Ecological changes in the 21st Century

Climate change will cause changes in plant communities across nearly half the Earth’s land surface by 2100, driving conversion of nearly 40 percent of land-based ecosystems from one major ecological community type – forest, grassland or tundra – toward another, according to a new computer study conducted by NASA’s Jet Propulsion Laboratory and the California Institute of Technology in Pasadena.

The study’s results may put what’s been a record year for US weather-related disasters in a much broader perspective. While it’s impossible to draw a causal link between any one weather event and global warming or climate change, climate change is probably increasing the intensity of some disasters, such as the Texas drought, according to experts from the American Association for the Advancement of Science (AAAS).

Addressing attendees at a briefing on Capitol Hill, AAAS’s representatives said that regardless of cause, the frequency and intensity of weather-related disasters is increasing, which is causing greater financial losses than ever. They cautioned that governments and societies need to be better prepared, according to an Insurance News Net report.

Mounting Financial Costs of Climate Change

It’s not useful to debate whether or not climate change exacerbated by humans caused or causes any particular weather event Jay Gulledge, a senior scientist at the nonprofit Center for Climate and Energy Solutions (C2ES), told Insurance News Net, adding that statistical trends are consistent with scientists’ expectations of climate change.

Texas state climatologist and Texas A&M professor of atmospheric science John Nielsen-Gammon noted that La Niña was the triggering event for this year’s drought in Texas, which is expected to last through next summer. He added that climate change likely intensified the drought by adding about 1 degree Fahrenheit to annual average temperatures in the state. Drought as severe as this year’s could be more likely as a result of ongoing climate change, he added, although more research is needed to confirm that.

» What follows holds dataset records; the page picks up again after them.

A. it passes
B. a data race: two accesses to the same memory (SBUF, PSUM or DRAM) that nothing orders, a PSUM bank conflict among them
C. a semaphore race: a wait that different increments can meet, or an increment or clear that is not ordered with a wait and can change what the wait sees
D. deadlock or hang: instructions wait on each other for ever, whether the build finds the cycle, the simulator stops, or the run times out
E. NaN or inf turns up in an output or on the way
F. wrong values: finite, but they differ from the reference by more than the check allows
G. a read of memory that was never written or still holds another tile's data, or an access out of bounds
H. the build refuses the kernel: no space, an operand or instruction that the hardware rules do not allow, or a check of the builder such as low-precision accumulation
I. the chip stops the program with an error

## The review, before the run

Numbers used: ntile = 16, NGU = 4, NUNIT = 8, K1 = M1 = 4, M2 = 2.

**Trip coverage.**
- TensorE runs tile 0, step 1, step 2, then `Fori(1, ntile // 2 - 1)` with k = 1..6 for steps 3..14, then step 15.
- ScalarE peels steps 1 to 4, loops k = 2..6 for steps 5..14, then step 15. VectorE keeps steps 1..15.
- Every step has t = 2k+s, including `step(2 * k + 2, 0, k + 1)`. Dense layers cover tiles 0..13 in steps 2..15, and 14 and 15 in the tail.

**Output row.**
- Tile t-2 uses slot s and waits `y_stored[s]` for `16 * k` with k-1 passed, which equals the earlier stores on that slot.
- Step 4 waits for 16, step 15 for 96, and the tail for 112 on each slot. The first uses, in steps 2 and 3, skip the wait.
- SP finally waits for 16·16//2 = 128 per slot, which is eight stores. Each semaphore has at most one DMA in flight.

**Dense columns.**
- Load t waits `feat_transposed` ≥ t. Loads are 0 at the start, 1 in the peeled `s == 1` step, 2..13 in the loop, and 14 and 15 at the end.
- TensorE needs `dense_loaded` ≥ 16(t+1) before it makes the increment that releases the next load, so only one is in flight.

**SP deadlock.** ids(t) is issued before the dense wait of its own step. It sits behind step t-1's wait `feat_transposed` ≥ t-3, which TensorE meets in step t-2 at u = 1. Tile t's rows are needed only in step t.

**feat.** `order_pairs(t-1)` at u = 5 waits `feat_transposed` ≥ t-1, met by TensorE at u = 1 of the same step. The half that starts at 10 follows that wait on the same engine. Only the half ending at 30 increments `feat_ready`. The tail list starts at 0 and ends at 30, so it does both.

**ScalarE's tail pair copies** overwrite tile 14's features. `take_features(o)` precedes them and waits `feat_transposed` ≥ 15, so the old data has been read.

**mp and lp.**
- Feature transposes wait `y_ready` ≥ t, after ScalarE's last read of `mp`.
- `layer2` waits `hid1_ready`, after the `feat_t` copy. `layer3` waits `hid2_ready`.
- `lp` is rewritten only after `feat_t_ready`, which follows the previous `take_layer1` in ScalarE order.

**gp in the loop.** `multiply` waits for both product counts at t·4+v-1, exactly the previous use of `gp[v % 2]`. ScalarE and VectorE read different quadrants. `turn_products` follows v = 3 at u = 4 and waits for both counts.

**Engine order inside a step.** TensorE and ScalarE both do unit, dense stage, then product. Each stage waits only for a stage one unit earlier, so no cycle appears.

Ultimately, increasingly severe and frequent weather events pose a serious risk management problem for public officials and society, and we need to be better prepared, Gulledge said. “This is a risk problem, and we have to manage it as a risk problem,” he said at the 2 December briefing, which was entitled, Drowning and Drought: Extreme Weather Impacts on Our Economy and Society.

JPL-Caltech Climate Change Study

The parts of Earth not covered by land or desert are projected to undergo a 3o percent change in plant cover at minimum, and that means humans as well as plants and animals will need to adapt and in many cases relocate.

JPL and Cal Tech researchers, who investigated how plant life on Earth is likely to react over the next three centuries in response to rising levels of greenhouse gases, published their findings in the journal Climatic Change.

The results show rising emissions will increase ecological stress and change in Earth’s biosphere, with growing numbers of plant and animal species competing for survival. Species turnover will be significant, as some species invade areas occupied by others, according to the researchers’ report.

Besides altering plant communities, “the study predicts that climate change will disrupt the ecological balance between interdependent and often endangered plant and animal species, reduce biodiversity and adversely affect Earth’s water, energy, carbon and other element cycles,” according to JPL’s news release.

“For more than 25 years, scientists have warned of the dangers of human-induced climate change,” said Jon Bergengren, a scientist who led the study while a postdoctoral scholar at Caltech. “Our study introduces a new view of climate change, exploring the ecological implications of a few degrees of global warming. While warnings of melting glaciers, rising sea levels and other environmental changes are illustrative and important, ultimately, it’s the ecological consequences that matter most.”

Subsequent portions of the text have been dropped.